Task description :: Only some lines are wanted. Transcribe, exactly, the lines below from the line with "(median 1964.99) |" up to and including the line with "1847.59 (11) |".
····················
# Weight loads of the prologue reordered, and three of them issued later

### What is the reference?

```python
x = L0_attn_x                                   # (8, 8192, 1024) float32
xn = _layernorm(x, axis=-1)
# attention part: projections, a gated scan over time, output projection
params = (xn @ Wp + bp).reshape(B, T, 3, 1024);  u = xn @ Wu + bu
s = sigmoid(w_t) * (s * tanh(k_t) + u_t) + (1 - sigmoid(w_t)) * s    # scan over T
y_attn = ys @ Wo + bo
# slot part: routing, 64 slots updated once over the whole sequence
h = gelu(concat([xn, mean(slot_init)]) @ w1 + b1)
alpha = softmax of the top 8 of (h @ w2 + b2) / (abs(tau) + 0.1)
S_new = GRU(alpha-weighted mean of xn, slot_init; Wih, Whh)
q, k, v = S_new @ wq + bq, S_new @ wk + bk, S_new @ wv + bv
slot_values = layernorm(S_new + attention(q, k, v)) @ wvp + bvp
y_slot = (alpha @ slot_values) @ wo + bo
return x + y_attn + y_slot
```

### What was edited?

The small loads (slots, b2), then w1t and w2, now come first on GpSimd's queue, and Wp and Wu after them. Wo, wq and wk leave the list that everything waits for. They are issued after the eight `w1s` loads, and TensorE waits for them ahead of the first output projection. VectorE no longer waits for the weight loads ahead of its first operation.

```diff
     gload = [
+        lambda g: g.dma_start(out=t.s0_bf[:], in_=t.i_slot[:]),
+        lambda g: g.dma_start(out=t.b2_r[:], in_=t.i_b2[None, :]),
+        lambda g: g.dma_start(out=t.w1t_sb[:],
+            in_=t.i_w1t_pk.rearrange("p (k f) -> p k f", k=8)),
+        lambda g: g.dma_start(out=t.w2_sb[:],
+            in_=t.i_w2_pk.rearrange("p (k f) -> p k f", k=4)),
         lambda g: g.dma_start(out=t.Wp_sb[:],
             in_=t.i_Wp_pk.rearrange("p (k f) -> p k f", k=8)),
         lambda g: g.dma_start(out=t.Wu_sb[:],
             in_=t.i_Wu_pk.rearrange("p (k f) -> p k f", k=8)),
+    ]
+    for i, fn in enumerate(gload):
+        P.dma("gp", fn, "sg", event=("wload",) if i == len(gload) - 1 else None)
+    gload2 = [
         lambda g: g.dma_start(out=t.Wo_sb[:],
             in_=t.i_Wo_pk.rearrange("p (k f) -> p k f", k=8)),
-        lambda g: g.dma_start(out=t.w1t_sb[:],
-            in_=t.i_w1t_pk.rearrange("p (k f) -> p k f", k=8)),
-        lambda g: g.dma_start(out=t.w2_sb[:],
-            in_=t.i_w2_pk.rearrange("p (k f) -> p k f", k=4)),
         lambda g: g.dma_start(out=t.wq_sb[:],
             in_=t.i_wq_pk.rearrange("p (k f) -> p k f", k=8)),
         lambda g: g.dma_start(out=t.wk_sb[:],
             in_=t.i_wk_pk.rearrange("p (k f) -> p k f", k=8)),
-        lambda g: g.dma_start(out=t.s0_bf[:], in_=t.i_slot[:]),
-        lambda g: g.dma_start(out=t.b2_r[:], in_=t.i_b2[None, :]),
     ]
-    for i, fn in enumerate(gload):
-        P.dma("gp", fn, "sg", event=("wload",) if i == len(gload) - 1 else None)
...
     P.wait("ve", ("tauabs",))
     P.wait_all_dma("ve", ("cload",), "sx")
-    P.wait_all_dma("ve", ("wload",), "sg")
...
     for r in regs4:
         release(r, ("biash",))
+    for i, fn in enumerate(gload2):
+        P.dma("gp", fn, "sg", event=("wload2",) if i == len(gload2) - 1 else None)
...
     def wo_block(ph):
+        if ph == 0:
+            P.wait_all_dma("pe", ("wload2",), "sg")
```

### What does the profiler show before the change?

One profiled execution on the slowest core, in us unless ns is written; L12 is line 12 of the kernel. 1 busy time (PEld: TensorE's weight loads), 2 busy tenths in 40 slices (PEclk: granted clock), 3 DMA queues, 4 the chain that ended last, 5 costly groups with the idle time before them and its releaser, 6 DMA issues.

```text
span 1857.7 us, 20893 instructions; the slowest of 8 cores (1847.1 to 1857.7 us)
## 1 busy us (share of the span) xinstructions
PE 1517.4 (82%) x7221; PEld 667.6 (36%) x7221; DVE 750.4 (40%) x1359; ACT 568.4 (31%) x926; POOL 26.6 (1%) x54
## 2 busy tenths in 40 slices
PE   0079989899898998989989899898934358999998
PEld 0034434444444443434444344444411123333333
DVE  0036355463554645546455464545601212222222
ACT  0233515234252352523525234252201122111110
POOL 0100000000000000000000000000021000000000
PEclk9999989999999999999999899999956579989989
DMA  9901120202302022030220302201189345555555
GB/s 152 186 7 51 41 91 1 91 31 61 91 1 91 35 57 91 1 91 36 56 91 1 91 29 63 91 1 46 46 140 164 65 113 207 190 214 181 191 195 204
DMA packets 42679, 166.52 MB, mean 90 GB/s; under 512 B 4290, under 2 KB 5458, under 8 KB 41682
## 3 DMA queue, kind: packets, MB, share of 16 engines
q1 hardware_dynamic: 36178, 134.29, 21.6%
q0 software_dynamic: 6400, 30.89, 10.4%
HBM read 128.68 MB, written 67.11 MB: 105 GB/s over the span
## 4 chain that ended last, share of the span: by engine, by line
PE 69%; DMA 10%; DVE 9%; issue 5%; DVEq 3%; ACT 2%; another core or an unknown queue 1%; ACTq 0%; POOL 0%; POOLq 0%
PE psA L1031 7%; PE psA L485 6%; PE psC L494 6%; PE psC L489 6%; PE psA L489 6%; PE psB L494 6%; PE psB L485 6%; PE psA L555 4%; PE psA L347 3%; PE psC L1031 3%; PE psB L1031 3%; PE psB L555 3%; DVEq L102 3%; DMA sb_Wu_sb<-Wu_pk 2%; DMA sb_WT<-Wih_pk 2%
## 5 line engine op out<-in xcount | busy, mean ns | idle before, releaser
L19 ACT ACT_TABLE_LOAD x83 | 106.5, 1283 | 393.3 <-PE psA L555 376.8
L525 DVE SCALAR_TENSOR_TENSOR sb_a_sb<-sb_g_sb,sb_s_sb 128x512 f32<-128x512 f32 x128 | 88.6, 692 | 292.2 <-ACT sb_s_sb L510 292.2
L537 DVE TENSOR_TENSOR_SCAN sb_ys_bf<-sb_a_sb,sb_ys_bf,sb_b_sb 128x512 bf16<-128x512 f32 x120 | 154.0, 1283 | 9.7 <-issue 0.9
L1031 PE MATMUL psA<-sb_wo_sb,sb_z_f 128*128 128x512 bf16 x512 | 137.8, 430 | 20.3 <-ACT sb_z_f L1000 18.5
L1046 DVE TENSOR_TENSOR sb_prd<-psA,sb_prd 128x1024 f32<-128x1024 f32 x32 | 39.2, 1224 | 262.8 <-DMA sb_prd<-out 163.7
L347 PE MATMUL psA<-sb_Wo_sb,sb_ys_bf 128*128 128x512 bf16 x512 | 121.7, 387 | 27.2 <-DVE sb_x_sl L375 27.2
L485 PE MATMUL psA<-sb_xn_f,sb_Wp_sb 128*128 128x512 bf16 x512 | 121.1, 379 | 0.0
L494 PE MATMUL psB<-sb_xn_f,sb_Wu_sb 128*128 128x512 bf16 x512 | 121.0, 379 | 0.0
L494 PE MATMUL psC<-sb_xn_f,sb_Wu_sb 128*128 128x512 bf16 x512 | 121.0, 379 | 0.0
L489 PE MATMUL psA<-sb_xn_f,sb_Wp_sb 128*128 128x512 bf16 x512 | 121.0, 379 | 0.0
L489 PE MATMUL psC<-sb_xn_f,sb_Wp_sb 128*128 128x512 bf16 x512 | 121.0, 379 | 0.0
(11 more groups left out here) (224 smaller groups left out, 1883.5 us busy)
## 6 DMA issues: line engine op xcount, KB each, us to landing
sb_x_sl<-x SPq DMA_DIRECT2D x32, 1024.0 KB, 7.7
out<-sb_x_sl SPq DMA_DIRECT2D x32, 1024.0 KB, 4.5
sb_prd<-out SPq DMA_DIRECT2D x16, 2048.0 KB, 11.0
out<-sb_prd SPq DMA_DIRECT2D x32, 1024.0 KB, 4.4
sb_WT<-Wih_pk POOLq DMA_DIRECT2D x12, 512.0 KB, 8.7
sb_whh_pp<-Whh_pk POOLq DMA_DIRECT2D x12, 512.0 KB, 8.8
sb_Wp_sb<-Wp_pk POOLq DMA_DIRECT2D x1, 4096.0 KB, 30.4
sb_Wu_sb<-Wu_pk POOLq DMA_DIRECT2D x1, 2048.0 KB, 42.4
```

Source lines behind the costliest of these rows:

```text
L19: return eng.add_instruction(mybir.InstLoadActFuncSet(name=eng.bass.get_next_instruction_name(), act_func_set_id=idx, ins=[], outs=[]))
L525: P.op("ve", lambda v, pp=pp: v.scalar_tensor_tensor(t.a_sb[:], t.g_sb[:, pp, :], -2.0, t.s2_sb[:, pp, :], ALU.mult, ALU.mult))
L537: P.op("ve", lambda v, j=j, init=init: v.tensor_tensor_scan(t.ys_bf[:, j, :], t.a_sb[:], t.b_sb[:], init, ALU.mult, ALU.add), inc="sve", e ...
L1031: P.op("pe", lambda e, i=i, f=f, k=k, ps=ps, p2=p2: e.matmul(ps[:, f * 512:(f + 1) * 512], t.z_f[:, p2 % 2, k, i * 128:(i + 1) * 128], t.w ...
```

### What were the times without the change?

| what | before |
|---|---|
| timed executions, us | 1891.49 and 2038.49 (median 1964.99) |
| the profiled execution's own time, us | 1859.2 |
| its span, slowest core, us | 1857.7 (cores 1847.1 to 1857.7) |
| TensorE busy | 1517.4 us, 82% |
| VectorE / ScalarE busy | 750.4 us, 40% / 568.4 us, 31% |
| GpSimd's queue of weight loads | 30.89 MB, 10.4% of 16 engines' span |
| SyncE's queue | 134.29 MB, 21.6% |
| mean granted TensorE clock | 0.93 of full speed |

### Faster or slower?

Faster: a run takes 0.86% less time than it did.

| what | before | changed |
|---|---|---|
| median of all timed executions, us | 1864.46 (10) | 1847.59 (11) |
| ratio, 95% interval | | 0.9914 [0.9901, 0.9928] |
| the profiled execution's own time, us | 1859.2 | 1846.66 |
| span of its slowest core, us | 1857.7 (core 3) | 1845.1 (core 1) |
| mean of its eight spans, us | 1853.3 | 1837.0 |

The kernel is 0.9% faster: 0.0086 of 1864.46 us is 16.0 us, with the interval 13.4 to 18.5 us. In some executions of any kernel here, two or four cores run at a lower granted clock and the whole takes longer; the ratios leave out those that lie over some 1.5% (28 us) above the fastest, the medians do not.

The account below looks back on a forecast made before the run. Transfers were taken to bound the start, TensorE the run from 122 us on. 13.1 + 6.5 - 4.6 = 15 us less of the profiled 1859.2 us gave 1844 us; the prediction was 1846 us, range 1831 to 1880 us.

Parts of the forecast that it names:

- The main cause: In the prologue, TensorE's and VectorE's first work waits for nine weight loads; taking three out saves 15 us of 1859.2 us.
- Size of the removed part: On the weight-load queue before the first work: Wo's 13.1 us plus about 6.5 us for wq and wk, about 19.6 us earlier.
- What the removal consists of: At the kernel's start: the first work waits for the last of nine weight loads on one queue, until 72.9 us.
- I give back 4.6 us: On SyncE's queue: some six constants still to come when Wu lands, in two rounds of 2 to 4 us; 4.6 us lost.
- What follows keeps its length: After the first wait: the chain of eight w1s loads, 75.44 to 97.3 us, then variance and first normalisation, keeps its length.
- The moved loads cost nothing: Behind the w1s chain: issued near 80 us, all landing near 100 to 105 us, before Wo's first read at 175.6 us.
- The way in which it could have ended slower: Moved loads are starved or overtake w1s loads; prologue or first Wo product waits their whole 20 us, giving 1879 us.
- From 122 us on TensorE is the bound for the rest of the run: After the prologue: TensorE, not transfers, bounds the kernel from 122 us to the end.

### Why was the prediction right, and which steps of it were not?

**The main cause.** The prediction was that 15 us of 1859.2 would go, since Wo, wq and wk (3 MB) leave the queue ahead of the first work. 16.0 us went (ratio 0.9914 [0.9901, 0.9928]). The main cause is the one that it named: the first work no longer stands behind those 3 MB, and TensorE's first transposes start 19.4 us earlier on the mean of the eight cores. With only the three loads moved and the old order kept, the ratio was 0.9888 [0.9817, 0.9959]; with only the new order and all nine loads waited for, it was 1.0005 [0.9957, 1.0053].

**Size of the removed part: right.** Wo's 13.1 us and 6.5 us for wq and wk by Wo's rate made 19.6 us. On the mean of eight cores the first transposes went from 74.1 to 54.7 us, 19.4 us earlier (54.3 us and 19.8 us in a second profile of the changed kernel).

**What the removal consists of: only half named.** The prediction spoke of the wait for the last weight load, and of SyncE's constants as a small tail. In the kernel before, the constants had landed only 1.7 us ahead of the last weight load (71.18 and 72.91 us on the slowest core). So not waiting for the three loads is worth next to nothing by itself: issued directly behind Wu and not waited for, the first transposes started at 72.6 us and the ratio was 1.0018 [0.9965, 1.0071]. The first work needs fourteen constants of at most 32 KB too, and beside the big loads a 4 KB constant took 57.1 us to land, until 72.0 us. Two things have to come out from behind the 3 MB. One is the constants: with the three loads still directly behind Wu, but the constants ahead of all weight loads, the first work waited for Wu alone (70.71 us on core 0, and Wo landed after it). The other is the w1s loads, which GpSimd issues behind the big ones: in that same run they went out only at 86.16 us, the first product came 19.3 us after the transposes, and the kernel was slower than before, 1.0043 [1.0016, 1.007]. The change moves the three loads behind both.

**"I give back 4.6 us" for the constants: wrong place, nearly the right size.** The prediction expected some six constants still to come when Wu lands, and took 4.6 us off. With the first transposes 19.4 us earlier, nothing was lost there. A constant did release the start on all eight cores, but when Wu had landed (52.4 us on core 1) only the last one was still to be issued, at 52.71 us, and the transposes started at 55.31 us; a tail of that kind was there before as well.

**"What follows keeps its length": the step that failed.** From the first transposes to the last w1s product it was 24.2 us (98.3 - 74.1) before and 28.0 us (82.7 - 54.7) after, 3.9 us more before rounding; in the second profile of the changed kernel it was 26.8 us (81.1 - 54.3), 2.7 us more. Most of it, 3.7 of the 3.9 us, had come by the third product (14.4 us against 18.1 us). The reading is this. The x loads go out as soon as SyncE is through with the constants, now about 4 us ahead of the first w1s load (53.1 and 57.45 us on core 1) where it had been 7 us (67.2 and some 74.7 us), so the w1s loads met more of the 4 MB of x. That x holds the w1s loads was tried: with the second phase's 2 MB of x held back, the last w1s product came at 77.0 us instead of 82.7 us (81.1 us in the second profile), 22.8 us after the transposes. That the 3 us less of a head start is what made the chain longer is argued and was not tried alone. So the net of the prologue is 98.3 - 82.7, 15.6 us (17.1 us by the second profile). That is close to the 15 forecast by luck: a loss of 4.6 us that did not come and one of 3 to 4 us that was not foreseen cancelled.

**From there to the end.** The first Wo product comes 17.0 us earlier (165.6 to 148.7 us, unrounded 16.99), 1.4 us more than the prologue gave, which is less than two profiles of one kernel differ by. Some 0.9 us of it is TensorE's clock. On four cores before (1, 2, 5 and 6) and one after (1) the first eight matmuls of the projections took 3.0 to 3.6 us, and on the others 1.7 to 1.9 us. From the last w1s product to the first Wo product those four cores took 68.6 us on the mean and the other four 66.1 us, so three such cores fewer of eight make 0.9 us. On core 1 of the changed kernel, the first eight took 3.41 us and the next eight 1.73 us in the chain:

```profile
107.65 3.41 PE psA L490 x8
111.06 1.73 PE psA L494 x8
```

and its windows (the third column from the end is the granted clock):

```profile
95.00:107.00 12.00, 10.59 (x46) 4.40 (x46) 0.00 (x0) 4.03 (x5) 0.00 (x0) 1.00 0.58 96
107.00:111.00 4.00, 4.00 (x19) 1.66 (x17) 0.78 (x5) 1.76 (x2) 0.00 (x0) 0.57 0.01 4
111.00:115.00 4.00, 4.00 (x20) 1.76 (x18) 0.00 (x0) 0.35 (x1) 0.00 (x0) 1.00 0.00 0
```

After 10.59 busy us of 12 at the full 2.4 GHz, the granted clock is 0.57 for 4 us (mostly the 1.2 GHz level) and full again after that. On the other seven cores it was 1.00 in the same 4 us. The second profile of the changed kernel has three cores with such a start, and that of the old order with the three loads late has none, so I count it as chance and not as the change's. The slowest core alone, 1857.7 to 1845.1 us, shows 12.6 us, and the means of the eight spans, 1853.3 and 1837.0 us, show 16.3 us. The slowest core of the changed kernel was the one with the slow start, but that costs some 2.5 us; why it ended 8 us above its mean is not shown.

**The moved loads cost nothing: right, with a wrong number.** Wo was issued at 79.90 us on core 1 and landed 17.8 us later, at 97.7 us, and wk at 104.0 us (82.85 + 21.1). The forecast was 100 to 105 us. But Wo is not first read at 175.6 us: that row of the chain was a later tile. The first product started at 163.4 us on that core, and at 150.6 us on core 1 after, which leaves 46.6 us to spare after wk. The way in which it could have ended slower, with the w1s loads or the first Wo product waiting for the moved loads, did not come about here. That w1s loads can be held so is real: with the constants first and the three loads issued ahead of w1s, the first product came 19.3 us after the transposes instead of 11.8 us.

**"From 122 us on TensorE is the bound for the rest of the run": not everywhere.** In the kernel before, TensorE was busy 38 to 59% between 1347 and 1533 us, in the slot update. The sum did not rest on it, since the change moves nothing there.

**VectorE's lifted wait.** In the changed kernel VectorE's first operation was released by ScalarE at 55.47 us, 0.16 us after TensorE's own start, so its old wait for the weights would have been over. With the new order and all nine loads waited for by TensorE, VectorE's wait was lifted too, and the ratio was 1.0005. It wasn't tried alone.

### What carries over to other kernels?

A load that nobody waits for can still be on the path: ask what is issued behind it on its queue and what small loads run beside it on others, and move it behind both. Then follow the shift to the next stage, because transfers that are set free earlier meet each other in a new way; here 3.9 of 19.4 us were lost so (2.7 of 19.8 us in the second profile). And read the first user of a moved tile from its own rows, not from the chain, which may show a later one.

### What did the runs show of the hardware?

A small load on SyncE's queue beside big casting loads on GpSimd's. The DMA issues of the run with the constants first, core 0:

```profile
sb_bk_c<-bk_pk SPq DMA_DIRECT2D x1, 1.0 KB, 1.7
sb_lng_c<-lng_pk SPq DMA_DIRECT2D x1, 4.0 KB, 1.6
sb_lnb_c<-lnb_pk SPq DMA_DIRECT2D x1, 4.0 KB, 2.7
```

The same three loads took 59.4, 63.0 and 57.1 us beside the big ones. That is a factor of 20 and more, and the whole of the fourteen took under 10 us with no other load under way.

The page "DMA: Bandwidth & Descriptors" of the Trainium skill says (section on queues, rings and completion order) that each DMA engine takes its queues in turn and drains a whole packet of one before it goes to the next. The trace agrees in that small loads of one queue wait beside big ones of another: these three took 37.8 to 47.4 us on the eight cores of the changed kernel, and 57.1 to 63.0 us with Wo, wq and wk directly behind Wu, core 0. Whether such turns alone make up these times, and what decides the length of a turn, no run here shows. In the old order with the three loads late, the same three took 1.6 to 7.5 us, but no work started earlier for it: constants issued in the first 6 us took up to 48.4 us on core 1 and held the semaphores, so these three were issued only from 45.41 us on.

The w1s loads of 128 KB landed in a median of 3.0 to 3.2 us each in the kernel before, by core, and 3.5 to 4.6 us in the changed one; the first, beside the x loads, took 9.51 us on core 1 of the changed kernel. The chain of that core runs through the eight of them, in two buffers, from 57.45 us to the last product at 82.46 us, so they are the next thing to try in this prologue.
····················
Written answer ::
| timed executions, us | 1891.49 and 2038.49 (median 1964.99) |
| the profiled execution's own time, us | 1859.2 |
| its span, slowest core, us | 1857.7 (cores 1847.1 to 1857.7) |
| TensorE busy | 1517.4 us, 82% |
| VectorE / ScalarE busy | 750.4 us, 40% / 568.4 us, 31% |
| GpSimd's queue of weight loads | 30.89 MB, 10.4% of 16 engines' span |
| SyncE's queue | 134.29 MB, 21.6% |
| mean granted TensorE clock | 0.93 of full speed |

### Faster or slower?

Faster: a run takes 0.86% less time than it did.

| what | before | changed |
|---|---|---|
| median of all timed executions, us | 1864.46 (10) | 1847.59 (11) |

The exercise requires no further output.